Please tell how many of the lines below contain "bhwij", using only a number.

(Data extracted from a collection)
☆ ☆ ☆

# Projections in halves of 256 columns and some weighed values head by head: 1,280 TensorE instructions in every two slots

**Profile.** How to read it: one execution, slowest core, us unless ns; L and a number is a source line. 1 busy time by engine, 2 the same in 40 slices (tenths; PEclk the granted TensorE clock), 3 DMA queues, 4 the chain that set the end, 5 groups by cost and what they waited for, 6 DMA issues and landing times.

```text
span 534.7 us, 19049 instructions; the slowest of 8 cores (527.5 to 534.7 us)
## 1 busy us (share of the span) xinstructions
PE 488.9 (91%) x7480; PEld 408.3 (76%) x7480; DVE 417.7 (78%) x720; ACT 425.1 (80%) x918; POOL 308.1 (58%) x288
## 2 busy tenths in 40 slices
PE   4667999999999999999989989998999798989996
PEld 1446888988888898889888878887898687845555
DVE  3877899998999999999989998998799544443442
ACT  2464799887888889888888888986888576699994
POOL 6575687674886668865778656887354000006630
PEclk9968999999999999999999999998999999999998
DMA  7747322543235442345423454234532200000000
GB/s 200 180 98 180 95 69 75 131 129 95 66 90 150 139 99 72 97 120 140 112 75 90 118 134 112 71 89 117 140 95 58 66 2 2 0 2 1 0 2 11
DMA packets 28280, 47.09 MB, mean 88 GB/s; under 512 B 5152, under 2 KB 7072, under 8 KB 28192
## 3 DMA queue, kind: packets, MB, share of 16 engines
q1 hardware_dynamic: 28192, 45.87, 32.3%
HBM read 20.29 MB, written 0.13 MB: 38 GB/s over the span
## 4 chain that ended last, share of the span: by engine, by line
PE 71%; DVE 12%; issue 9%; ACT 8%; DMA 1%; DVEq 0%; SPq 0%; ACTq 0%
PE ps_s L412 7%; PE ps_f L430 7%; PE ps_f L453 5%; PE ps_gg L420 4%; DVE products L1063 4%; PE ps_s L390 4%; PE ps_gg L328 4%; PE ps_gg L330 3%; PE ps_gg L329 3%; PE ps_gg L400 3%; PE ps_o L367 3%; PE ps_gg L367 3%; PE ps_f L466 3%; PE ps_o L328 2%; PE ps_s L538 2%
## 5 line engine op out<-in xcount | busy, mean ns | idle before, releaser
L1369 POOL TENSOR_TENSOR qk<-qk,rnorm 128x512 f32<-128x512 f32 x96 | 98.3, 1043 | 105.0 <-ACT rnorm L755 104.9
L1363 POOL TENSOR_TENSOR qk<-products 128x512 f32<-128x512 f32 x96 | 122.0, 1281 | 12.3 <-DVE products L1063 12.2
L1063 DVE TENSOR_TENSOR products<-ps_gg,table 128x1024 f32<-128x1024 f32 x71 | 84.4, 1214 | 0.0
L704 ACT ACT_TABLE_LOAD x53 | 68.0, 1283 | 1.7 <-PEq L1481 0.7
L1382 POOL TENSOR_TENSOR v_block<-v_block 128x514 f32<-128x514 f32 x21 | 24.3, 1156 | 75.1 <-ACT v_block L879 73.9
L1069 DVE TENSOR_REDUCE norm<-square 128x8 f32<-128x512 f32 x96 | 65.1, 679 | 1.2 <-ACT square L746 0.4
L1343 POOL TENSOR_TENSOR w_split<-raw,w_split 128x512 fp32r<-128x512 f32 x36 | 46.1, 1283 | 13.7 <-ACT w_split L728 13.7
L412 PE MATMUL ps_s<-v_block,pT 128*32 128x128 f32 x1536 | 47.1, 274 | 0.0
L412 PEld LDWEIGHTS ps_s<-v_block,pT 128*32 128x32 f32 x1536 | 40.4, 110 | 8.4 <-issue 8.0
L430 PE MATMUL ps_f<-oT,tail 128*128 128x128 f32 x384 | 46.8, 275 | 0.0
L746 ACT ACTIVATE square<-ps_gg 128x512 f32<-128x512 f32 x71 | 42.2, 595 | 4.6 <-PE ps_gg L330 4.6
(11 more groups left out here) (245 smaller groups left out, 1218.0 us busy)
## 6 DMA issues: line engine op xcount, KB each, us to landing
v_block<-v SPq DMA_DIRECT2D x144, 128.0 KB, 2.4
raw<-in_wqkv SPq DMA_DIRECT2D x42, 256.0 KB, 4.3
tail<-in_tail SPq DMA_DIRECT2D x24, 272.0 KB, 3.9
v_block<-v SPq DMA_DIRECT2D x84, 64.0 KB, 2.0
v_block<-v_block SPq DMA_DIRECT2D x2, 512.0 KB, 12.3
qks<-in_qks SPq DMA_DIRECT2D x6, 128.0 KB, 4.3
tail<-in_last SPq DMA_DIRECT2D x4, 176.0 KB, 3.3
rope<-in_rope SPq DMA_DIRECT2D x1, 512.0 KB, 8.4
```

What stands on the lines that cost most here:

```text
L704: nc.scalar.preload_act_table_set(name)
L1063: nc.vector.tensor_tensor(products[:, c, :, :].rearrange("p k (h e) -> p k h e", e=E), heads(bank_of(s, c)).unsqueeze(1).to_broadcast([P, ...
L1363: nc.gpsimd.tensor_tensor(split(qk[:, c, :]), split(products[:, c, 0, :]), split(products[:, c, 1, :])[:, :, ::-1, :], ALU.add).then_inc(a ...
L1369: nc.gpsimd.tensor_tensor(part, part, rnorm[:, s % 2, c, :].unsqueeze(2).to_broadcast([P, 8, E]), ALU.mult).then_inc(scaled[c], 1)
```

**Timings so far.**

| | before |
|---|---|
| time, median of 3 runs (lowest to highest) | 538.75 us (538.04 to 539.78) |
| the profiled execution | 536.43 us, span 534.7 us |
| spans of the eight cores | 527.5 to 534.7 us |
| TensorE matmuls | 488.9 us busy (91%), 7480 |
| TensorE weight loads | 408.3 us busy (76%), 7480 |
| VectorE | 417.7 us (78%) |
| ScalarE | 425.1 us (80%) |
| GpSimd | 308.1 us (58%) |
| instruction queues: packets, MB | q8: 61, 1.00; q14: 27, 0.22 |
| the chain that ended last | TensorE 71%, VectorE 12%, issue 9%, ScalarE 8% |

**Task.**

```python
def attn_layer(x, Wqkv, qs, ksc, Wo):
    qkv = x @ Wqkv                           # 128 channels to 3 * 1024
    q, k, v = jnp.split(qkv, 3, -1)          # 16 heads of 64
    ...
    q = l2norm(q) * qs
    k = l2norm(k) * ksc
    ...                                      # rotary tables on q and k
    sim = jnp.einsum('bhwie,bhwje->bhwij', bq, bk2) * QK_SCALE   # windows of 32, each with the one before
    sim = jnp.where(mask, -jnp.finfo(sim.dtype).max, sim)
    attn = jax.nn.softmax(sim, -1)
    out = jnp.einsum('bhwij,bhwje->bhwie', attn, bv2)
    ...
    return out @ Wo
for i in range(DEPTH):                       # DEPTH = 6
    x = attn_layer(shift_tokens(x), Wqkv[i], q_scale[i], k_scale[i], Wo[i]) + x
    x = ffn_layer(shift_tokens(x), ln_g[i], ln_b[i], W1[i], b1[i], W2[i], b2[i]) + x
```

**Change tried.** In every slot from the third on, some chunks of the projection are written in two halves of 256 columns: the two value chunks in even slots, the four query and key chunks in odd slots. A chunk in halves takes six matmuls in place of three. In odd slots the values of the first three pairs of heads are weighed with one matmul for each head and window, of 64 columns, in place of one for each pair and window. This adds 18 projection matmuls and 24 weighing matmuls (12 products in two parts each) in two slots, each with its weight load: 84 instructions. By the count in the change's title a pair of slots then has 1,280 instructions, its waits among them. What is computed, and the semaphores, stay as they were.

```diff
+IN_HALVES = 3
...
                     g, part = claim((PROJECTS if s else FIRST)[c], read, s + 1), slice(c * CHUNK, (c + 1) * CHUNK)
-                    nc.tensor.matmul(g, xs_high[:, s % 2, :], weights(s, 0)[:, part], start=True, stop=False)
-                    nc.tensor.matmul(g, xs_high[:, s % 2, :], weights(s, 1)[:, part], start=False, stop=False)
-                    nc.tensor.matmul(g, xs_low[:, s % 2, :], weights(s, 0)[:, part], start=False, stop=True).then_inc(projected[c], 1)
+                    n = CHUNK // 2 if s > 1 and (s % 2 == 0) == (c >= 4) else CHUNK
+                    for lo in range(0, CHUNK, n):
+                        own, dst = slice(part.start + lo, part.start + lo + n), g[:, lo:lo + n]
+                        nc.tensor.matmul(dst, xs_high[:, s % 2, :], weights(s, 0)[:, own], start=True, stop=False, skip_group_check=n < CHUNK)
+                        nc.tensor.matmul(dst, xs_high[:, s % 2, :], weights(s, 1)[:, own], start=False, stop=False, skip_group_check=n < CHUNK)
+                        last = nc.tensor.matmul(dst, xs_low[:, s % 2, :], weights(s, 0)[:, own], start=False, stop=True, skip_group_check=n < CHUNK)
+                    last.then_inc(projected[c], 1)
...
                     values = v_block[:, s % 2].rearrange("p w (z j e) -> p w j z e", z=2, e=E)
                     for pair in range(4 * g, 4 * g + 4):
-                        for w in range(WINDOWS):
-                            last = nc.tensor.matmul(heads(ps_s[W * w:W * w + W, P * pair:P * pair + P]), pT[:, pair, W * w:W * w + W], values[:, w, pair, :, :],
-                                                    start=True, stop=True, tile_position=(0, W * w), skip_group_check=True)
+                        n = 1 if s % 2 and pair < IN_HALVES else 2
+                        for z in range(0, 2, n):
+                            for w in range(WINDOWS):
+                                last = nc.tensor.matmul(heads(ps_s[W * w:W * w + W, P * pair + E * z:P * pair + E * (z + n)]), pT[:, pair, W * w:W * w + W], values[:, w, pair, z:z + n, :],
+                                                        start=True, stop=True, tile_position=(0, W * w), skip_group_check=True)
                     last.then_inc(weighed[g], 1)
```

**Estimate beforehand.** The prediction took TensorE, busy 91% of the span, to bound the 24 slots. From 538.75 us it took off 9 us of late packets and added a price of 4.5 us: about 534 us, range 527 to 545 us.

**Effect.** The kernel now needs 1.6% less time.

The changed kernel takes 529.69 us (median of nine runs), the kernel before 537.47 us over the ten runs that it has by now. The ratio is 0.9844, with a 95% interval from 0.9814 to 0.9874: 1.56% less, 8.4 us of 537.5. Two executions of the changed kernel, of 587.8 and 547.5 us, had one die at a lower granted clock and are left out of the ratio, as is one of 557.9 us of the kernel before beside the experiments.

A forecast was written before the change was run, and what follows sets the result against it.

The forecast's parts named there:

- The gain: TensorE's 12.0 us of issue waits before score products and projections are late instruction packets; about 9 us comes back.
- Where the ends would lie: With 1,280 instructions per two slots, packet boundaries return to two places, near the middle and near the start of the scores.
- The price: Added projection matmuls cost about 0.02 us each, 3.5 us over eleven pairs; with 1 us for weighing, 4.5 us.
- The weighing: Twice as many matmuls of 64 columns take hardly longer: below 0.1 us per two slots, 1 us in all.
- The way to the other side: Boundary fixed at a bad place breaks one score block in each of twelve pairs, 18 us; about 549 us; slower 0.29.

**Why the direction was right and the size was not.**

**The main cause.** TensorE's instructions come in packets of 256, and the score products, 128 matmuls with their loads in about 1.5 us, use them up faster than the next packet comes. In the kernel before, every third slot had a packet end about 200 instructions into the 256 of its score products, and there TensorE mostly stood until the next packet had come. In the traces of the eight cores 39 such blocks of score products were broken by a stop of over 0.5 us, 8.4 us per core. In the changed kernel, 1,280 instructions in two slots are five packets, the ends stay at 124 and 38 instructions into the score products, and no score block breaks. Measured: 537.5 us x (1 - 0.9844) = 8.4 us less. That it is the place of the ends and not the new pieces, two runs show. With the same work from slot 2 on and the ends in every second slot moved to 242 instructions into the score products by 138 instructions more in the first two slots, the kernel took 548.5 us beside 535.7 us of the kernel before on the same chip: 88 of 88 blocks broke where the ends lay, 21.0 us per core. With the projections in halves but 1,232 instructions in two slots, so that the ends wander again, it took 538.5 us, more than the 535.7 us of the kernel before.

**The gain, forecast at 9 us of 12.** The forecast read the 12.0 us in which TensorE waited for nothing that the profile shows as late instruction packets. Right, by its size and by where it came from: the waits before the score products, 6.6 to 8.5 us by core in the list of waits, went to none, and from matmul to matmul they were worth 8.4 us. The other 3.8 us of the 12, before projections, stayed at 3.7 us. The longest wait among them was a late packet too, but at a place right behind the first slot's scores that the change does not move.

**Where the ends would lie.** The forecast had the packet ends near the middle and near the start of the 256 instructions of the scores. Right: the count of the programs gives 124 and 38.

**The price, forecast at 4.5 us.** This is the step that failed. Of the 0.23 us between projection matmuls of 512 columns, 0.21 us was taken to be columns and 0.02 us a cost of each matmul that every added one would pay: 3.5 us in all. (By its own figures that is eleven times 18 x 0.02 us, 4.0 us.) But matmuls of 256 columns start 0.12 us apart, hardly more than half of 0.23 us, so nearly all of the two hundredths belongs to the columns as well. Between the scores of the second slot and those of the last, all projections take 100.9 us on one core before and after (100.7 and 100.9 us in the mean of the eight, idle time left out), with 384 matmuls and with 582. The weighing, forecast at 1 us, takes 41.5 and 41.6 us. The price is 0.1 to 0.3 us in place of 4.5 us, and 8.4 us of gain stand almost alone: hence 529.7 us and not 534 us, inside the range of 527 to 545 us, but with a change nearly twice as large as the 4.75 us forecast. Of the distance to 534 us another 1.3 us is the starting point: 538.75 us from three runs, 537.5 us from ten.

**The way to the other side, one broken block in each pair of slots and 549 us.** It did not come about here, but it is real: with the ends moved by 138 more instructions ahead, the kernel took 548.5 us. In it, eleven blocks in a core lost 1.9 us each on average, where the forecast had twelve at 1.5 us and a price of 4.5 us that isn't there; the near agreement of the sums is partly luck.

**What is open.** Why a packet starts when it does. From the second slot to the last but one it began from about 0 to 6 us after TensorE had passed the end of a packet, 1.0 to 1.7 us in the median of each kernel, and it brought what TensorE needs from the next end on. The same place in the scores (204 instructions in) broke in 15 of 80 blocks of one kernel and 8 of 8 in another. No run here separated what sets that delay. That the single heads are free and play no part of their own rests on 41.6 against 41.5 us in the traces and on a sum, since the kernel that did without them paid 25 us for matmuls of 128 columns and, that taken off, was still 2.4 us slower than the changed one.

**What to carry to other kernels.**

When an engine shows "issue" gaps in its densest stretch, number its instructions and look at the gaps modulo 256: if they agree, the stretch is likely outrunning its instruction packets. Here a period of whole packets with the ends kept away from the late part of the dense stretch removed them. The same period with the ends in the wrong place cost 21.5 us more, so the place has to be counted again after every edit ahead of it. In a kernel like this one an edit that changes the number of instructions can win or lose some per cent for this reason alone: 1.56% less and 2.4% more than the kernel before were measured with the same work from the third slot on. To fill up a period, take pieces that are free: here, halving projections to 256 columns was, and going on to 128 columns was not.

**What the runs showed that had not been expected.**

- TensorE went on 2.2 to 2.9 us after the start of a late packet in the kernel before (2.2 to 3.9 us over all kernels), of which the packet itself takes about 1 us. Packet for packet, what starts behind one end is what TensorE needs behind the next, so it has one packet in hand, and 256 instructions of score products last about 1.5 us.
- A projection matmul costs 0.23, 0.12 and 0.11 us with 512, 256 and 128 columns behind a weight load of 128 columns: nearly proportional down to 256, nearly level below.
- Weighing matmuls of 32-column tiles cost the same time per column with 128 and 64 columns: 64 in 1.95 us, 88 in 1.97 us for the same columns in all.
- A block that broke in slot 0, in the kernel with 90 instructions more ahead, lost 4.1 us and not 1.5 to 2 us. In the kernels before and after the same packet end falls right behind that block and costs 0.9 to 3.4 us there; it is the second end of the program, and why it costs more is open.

☆ ☆ ☆

Task answer –
2